Taipei shares outlook: Lower after FOMC cut, Philips warning

TAIPEI (AFX-ASIA) - Share prices are expected to open lower in the wake of Wall Street's heavy losses after the FOMC interest rate cut of 50 basis points was lower than market expectations. In addition, Royal Philips Electronics' warning yesterday on first quarter semiconductor sales will further damage sentiment towards the chip industry, although they said local semiconductor manufacturers' shares prices are already at very low levels. The two merger plans announced yesterday -- between Teco and Sampo, and between UMC unit World Wiser and UniMicron -- is expected to trigger interest in these stocks but not to boost the broad market, they said.

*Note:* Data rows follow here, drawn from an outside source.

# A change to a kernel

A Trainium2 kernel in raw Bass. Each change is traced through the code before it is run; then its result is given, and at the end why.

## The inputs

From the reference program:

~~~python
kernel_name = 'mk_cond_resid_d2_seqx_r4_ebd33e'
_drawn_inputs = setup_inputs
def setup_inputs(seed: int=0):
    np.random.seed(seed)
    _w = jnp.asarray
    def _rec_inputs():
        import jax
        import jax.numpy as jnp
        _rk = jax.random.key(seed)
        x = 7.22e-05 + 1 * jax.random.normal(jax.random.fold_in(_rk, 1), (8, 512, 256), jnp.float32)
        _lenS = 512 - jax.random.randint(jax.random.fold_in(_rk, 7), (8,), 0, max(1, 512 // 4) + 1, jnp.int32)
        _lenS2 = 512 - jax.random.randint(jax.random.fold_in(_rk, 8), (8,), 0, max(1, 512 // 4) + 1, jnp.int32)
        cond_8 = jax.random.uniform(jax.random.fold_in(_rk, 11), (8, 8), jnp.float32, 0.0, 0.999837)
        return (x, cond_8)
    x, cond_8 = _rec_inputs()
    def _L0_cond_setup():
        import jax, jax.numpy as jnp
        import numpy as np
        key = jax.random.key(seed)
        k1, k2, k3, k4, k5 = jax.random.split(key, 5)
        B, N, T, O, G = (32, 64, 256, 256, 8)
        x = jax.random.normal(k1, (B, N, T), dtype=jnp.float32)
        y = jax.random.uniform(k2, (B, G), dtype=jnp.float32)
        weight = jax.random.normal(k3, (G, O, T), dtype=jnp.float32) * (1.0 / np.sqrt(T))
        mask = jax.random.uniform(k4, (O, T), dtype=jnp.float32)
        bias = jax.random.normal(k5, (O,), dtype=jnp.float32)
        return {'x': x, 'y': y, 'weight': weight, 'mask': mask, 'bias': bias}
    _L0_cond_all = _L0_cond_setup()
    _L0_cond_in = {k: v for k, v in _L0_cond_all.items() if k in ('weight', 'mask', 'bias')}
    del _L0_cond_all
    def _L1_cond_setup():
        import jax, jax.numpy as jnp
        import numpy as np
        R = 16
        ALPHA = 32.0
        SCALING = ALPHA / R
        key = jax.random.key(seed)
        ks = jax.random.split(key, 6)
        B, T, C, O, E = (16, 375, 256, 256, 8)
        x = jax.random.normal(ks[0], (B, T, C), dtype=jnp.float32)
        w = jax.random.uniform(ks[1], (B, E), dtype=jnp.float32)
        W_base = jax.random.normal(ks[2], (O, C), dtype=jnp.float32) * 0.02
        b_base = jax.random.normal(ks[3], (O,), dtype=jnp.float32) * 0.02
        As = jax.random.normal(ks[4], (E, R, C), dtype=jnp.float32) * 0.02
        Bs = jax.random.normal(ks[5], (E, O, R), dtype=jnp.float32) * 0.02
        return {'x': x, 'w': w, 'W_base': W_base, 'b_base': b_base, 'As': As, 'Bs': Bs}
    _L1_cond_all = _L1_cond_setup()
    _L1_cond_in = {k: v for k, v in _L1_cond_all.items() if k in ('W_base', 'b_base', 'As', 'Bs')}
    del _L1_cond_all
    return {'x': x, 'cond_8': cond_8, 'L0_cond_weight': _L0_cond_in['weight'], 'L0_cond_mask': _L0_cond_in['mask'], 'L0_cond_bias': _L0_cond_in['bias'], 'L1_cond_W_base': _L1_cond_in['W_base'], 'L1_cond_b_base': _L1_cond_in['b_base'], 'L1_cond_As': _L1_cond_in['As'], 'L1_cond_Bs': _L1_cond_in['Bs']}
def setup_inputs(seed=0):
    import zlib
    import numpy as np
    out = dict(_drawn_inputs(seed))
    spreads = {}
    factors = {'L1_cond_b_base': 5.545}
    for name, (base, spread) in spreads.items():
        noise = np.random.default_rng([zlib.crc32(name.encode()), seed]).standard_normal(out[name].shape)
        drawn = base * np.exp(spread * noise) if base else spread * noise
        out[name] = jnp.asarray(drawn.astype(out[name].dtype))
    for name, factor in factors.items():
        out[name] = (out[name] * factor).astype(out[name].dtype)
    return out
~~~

Yesterday, the weighted index closed up 0.81 points at 5,642.70 on turnover of 77.08 bln twd. Foreign institutions were net sellers of shares worth 738.78 mln twd, local investment trusts net sellers of 337.88 mln twd and brokers net sellers of 426.68 mln twd. "A FOMC rate cut of 50 basis points rather than the market's hopes for 75 points actually suggests that the Fed does not expect the U.S. economy to be as bad as some investors earlier speculated," Truswell Securities Investment assistant vice president Michael Hsu said. Nonetheless, the local market will at first negatively respond to disappointment over the scale of rate cut, he said. He said the Philips warning has confirmed the weak prospects for the global chip industry and will negatively affect the sector. However, the impact may not be that strong as such a warning was not unexpected, coming as it does on the heels of profit warnings by other chip manufacturers. News today that Chunghwa Telecom will further cut telephone fees is seen as dampening sentiment towards the telecoms sector on expected lower gross margin for the company.